Wiping his hands on a dishrag, Ashwin threw himself onto the couch, draping his legs over the armrest. It was hard to think of him as an immortal demigod with superhuman abilities, at times like these. With a resigned shake of his head, Ruban nudged the Aeriel’s feet off the couch and seated himself in the newly empty space.
“For the raw materials, of course,” Ashwin said, scowling. “A formula alone doesn’t make a weapon. And reinforced or not, these are, after all, sifblades we’re talking about. What’s the one thing you need to manufacture a sifblade? Sif, obviously. Raw sif-ores, to be more accurate. Tauheen can’t really enter a sif-mine herself. Quite apart from the physical discomfort of it, it would attract a lot of unwanted attention. Remember Ghorib? Caused quite a stir, didn’t it? And those were just run-of-the-mill Aeriels nobody gave a shit about. Not even X-class.

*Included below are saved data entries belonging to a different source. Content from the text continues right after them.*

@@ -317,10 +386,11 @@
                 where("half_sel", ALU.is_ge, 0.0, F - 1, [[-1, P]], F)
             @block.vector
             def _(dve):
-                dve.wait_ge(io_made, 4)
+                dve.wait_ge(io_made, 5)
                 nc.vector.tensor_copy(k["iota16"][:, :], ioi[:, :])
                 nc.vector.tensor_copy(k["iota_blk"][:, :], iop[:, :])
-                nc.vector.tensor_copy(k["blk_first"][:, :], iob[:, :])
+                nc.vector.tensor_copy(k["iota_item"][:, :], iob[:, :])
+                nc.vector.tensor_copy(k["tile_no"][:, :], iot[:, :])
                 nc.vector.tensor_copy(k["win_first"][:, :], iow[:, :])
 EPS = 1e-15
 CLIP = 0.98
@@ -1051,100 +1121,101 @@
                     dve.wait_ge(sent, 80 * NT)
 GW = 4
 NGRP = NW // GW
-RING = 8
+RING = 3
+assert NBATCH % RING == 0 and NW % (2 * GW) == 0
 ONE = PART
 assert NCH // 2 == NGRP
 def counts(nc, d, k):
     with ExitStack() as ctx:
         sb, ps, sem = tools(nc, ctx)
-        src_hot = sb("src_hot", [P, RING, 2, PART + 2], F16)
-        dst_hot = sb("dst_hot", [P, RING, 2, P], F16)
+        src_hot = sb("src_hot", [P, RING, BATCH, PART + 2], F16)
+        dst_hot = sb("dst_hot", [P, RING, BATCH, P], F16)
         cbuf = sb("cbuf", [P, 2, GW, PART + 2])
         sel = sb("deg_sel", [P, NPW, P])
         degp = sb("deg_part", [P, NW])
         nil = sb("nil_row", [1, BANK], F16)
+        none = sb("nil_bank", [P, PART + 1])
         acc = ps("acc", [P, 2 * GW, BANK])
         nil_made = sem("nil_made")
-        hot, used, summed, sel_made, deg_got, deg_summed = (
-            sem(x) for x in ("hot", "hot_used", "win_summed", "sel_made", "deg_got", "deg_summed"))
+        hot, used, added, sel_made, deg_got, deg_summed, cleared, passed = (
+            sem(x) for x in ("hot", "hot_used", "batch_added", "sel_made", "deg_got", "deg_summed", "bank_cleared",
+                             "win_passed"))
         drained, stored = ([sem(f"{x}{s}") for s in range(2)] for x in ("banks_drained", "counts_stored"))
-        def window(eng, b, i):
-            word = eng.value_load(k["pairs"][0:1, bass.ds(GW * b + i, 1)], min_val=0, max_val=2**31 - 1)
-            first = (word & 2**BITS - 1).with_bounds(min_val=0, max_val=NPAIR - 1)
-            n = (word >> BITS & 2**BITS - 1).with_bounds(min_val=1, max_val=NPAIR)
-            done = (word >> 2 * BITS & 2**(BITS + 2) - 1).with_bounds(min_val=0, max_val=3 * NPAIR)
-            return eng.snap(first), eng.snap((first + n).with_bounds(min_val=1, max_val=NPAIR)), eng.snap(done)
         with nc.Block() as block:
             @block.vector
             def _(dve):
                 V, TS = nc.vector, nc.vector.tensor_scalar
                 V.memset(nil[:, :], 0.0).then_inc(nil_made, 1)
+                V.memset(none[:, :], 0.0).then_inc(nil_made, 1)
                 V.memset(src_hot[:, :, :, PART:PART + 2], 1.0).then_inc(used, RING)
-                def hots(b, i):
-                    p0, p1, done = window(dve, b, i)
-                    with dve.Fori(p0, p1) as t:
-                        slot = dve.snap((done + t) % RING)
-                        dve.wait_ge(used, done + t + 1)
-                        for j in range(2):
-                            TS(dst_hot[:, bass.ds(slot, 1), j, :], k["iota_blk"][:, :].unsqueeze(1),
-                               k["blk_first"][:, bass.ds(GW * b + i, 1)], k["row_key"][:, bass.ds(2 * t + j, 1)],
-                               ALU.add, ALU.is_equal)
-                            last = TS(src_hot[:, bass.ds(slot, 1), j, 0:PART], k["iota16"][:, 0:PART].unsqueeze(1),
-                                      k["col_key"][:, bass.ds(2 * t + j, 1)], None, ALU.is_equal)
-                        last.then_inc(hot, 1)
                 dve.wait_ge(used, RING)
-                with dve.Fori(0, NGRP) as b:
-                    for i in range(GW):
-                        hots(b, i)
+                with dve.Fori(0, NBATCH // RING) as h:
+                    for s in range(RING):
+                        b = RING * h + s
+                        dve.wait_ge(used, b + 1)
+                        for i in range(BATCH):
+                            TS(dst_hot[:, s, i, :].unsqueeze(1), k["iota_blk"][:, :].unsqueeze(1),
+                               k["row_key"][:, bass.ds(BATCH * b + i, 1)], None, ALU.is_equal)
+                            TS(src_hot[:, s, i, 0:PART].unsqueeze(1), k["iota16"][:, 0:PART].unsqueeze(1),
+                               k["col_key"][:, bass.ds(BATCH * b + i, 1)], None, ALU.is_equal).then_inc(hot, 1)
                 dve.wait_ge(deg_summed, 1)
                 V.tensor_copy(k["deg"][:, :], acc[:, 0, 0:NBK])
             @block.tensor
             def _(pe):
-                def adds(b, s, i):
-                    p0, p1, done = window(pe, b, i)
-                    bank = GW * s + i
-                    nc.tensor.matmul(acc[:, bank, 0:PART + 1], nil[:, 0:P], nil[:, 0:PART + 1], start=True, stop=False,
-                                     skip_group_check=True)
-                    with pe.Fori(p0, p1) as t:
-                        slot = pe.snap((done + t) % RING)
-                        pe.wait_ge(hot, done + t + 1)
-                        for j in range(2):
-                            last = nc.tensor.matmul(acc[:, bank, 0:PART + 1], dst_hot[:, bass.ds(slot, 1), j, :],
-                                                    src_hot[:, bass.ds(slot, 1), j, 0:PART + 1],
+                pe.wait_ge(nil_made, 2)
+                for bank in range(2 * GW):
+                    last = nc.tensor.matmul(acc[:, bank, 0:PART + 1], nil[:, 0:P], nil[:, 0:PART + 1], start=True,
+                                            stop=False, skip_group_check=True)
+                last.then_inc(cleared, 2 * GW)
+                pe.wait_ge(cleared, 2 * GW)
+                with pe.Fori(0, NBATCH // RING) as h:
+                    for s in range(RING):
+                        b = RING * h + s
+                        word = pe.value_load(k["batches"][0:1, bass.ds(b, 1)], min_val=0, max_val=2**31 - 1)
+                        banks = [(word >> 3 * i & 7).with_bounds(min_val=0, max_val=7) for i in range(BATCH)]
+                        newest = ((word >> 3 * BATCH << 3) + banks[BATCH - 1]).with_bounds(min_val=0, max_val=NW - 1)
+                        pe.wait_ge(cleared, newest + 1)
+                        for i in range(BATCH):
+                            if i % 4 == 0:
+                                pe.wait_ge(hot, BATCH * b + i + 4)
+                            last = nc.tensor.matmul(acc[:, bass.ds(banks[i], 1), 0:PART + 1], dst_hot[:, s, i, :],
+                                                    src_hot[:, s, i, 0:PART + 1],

“If she had leverage on one of the main power-players of the IAW, then that would make obtaining the raw materials for her little project that much easier. Nobody would question the Defence Secretary accessing sif-mines, or even ordering the transportation of ores for processing and stuff.”
“And he would do all of that and more, if Hiya’s life was on the line,” Ruban finished softly.
A few minutes passed without either of them saying a word. The clock chimed eleven. Finally, Ruban said: “You know, all of this is still only a hypothesis. We still have no concrete proof that Tauheen did what we think she did. If we could get it, though; if we could prove that she attacked, murdered and abducted the family members of key government functionaries in order to get them to do her bidding under duress. Well, if we could prove that, we could have central forces deployed against her – every military and paramilitary organisation in the country would be deployed to help apprehend Tauheen, not just the Hunter Corps. It would become a national priority, the first priority. We’d even get international help. After all, Vandran officials couldn’t have been the only ones that Tauheen and her followers targeted.”